Jim Lehrer: There's always got to be a program like NewsHour on television

After years of not expressing opinions on air, retired PBS NewsHour anchor Jim Lehrer pronounced the 2016 presidential campaign "unsettling" at an event hosted by the National Press Club’s Broadcast Committee March 29.

"To be a journalist, you have to be an optimist. You have to believe there is a solution," he told a dinner group. This cycle, he's not so optimistic. "I thought it was all going to go away," he said.

In a typical presidential campaign, he explained, "first there is the noise," when the candidates announce, then the "moving toward the middle. By the time of the debates between or among each party's standard bearer, there is very little disagreement on the issues.

"You know one of these people is going to be , , , your president.”

For viewers and listeners, however, the debates are often seen as not about substance, but about "who are these people? How will he or she operate in an emergency?"

"I don't like the level of discourse: demeaning, elements of racism, demagoguery," Lehrer said, declaring that he was "not very proud of my profession.”

“Journalism is now 140 characters," he said, alluding to the length of a Twitter posting. Reporters have a huge obligation under the nation’s form of government, which requires an informed public, he noted.

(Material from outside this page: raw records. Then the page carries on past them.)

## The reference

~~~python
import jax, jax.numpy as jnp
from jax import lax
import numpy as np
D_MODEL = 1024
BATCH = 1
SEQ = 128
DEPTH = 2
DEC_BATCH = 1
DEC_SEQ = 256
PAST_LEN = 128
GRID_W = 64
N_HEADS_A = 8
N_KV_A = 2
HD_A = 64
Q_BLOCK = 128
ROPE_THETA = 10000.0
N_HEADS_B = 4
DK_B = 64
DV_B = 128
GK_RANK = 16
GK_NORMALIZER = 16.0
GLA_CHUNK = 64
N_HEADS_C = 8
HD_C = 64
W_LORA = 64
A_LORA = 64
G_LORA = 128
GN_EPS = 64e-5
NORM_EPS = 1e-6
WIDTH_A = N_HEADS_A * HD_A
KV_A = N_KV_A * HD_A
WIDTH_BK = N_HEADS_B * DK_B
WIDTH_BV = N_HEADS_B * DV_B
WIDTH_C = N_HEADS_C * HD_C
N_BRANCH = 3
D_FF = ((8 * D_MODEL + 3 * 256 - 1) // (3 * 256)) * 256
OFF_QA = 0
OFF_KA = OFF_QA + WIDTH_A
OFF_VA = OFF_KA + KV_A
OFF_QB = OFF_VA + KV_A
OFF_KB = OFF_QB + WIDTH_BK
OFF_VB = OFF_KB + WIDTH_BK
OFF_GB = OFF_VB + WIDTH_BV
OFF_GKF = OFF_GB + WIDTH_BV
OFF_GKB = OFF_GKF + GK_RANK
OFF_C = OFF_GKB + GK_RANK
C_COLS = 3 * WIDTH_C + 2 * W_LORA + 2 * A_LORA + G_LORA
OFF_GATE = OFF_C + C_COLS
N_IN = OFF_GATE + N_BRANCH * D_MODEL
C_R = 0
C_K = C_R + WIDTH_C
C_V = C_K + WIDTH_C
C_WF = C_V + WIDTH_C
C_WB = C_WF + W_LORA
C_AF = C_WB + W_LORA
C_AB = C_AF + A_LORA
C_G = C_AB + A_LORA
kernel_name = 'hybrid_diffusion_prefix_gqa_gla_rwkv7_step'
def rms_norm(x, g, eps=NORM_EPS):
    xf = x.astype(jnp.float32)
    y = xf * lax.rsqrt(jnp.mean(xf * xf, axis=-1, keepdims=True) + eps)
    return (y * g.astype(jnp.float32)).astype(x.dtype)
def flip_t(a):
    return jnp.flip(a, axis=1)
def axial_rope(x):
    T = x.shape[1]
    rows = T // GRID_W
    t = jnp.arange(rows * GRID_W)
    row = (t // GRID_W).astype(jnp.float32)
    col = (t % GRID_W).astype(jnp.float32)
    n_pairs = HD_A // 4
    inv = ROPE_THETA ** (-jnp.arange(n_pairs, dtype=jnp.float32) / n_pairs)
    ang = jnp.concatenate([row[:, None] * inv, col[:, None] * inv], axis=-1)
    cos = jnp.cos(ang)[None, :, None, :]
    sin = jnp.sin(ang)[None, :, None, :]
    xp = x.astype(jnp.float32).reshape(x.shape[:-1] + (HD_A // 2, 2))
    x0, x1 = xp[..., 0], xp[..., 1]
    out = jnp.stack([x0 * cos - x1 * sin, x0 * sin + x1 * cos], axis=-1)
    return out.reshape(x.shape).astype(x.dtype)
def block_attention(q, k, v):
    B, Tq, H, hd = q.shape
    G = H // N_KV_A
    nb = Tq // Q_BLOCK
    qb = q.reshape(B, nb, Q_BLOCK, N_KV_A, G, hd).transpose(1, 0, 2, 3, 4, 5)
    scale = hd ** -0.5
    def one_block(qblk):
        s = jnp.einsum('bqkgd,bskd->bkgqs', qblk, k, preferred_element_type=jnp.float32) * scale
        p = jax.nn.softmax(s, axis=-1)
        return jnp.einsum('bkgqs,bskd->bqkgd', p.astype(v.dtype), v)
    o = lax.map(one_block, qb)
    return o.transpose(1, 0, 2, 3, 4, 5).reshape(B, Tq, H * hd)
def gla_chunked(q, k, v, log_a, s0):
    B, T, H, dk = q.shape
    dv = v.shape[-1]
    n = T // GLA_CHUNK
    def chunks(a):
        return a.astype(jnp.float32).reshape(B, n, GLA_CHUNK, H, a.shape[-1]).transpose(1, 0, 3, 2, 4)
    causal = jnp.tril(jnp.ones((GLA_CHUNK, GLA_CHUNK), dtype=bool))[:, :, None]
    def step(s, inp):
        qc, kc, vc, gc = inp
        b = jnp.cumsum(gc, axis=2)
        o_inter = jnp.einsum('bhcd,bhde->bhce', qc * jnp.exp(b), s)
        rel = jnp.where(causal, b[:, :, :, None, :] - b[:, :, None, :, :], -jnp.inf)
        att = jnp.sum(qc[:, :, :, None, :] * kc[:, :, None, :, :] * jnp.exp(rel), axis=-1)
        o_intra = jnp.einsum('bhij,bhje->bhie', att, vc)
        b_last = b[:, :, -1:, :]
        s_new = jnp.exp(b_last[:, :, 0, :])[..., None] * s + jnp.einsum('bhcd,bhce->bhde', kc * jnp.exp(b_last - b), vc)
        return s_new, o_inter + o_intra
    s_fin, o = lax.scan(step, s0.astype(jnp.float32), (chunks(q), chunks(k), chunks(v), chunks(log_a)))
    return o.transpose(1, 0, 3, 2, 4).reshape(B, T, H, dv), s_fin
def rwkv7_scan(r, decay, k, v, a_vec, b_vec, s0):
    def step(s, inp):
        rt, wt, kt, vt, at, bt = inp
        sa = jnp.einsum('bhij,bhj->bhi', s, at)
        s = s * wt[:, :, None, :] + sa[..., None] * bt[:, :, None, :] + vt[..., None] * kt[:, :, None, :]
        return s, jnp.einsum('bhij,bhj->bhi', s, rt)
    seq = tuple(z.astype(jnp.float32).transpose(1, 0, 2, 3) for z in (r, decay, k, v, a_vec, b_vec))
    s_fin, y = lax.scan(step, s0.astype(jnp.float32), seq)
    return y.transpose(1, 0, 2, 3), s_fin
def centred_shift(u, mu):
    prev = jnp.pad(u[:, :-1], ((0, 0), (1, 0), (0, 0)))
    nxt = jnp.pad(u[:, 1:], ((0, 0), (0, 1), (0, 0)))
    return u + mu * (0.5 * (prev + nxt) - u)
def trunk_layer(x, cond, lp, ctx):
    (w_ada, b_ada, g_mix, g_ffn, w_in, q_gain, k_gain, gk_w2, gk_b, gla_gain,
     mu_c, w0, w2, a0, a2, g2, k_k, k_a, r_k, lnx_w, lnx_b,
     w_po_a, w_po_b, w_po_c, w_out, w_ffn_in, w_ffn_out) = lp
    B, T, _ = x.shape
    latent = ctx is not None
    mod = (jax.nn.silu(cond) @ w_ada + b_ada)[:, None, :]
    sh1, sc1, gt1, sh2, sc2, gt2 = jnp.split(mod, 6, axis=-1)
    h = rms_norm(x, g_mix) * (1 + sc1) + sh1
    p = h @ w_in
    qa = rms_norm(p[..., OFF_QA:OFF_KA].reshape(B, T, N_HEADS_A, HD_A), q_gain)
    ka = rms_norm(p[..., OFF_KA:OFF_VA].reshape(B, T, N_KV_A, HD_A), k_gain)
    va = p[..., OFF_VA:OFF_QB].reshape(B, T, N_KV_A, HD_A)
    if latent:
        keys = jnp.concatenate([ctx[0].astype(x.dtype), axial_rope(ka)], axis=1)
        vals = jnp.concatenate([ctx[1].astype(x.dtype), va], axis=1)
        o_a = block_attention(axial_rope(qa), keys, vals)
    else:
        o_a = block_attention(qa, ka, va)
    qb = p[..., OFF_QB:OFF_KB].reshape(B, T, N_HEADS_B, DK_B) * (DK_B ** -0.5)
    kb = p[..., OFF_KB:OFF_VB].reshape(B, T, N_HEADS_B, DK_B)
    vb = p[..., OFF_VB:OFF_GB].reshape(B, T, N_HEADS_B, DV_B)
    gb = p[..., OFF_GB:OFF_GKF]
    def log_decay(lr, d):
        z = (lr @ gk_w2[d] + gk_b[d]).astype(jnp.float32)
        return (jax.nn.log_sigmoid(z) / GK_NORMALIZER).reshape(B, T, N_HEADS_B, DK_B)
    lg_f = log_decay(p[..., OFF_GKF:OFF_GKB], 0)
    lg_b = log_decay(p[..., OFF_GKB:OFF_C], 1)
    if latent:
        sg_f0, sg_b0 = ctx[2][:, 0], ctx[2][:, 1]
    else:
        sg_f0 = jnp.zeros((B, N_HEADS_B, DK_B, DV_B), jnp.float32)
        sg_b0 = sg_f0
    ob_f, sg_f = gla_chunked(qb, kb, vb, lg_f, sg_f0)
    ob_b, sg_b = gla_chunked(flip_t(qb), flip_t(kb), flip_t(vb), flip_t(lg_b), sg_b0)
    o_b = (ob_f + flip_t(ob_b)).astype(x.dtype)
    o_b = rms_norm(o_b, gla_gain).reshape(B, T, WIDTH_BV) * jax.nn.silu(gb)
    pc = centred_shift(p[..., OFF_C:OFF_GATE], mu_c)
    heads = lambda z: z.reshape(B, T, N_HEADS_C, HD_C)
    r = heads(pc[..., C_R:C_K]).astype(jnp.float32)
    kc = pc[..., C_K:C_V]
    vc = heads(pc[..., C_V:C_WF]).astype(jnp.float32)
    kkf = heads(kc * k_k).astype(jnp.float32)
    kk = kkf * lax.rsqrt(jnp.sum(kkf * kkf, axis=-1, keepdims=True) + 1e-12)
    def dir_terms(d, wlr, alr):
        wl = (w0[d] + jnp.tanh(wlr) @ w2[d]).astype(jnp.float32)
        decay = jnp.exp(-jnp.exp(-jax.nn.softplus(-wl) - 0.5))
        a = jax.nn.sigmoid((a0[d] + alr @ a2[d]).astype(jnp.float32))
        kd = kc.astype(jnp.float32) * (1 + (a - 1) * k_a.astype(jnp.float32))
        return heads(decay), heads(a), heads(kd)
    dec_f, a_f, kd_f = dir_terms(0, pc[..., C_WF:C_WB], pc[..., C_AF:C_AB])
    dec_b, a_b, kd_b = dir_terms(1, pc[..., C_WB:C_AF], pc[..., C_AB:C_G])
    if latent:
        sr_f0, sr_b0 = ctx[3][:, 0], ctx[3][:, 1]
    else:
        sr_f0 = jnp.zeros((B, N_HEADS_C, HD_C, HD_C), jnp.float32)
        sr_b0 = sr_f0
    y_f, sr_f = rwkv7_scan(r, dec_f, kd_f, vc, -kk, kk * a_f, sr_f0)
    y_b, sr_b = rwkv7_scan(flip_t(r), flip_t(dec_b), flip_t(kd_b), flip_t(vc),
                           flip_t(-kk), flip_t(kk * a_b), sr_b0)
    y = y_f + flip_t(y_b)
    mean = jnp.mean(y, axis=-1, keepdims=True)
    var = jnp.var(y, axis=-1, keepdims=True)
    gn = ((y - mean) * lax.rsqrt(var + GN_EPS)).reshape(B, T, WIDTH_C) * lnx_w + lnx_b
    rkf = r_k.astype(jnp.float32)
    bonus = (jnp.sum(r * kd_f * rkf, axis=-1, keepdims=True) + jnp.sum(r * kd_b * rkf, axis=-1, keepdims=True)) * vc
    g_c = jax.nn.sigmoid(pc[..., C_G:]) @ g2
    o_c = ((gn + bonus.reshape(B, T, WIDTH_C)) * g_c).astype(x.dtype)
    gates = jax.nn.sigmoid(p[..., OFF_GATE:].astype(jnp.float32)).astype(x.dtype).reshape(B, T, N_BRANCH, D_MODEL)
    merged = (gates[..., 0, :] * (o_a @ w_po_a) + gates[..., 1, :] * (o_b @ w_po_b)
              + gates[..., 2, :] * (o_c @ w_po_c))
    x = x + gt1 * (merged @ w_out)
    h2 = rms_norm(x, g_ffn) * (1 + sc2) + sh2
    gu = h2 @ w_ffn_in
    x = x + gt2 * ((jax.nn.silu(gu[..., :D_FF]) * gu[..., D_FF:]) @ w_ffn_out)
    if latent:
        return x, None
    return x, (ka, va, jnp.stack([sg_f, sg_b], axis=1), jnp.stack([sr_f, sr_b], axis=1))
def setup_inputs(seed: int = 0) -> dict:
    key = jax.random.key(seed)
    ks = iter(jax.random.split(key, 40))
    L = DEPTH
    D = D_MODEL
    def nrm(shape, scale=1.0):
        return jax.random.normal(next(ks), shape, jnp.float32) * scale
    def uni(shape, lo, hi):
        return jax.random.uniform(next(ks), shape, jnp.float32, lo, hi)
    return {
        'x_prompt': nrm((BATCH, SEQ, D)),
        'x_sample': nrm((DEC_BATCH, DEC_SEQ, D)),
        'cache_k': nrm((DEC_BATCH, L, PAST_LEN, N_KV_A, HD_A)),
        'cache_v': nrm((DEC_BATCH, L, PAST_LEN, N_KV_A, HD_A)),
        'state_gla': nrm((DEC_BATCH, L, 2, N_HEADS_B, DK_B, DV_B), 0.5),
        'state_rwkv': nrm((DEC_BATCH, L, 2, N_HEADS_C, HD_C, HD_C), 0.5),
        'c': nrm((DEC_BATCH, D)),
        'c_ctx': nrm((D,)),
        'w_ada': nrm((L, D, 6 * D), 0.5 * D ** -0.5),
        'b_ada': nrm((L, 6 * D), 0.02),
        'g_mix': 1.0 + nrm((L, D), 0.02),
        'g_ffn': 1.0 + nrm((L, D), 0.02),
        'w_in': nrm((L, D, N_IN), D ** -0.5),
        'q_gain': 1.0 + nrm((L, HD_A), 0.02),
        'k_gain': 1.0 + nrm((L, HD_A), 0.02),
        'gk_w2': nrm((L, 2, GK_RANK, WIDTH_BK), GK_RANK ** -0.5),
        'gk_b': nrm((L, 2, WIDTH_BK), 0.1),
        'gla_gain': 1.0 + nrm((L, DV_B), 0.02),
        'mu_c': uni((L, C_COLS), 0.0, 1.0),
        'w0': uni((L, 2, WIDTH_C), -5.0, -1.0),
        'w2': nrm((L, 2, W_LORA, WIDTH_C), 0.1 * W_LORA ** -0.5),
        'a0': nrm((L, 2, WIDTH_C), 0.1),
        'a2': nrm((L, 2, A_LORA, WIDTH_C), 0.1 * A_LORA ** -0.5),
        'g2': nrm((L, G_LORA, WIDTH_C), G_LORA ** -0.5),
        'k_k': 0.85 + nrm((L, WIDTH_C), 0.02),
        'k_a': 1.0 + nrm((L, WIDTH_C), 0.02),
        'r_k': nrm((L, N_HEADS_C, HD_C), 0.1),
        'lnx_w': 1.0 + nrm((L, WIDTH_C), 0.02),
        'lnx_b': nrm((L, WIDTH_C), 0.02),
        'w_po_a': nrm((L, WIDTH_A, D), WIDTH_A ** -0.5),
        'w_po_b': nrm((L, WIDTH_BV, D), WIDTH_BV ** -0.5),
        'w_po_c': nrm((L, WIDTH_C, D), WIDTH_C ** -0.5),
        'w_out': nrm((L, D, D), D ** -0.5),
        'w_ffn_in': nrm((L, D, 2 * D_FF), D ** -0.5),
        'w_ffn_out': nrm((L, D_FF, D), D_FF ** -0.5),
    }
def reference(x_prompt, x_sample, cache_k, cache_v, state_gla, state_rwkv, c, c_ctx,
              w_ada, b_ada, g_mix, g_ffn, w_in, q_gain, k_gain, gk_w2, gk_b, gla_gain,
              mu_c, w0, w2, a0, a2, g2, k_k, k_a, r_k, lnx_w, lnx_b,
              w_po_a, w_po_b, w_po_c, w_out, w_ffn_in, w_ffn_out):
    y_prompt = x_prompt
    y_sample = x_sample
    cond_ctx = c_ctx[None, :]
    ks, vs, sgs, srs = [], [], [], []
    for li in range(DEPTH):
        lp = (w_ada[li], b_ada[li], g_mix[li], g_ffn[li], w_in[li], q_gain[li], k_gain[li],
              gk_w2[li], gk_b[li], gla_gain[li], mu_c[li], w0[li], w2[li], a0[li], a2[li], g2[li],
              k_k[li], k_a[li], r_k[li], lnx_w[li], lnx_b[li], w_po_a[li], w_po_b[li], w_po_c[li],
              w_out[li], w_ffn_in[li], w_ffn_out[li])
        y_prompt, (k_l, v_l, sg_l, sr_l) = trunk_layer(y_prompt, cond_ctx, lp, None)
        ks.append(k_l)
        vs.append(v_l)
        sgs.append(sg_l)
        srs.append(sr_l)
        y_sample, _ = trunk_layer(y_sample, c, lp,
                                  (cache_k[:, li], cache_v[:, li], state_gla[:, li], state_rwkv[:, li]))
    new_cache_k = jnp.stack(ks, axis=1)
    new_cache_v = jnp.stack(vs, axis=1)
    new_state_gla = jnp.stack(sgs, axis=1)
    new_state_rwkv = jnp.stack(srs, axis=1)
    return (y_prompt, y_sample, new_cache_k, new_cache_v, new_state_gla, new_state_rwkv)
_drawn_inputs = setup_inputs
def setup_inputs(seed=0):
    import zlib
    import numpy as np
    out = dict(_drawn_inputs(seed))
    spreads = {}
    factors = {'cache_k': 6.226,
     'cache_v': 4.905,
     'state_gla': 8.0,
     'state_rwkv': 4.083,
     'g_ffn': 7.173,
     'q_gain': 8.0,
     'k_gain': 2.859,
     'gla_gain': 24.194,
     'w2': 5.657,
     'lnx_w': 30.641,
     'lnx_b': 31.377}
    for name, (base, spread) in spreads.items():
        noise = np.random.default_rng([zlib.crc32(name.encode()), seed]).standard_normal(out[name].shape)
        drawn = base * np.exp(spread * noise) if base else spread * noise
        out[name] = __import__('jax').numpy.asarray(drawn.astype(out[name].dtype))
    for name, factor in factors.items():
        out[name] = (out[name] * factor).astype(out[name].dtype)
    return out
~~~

Asked about his post-NewsHour life, Lehrer said he still has much the same life, just "without the deadlines." For example, he said, he still writes books¸ but spends more time researching them. Writing historical novels "is reporting," he maintained, but is about something that happened years ago rather than currently. He noted that absent the TV part of his life, he doesn't have to be as careful about what he says, or worry about getting a haircut or wearing the right tie.

Lehrer was introduced at the intimate dinner -- the third in the " Legends of Broadcasting series" -- by former PBS coordinator of programming Sam Holt, who was responsible for hiring Lehrer from Texas to be the system’s journalistic conscience, to help producers make shows of quality, fairness and balance.

He left PBS to go back on-air, and to work with host Robin MacNeil at the public TV public affairs production center. They later moved into a news-based daily program, originally distributed only on the Eastern regional network before it went national. It became in the NewsHour, and later the PBS NewsHour.

Lehrer's first role at PBS was off air as coordinator of public affairs. To keep the broadcast from being a "personality-driven program" which is over when someone leaves, he in 2009 removed the names of the anchors and re-christened the program simply the PBS NewsHour.

He said from the beginning he wanted the PBS name on it so the network would have a lot riding on its success. And, he is proud that he got the word "news" into the title, because previously PBS only wanted to refer to their information programming as "public affairs."

Many years later. when he decided to retire from TV, he said he established a two-year glide path exit, first moving to three days a week, then Fridays only. "Then I wasn't there at all,” he said. “I wanted it to be a non-news transition. I was trying to protect that program."

There's always got to be a program like that on television, he said.

Lehrer's first job in front of a microphone was as a bus terminal employee where he got to announce departures. He ended his NPC evening by reciting a typical "all aboard" announcement, naming all of the stops along the way of a milk-run trip.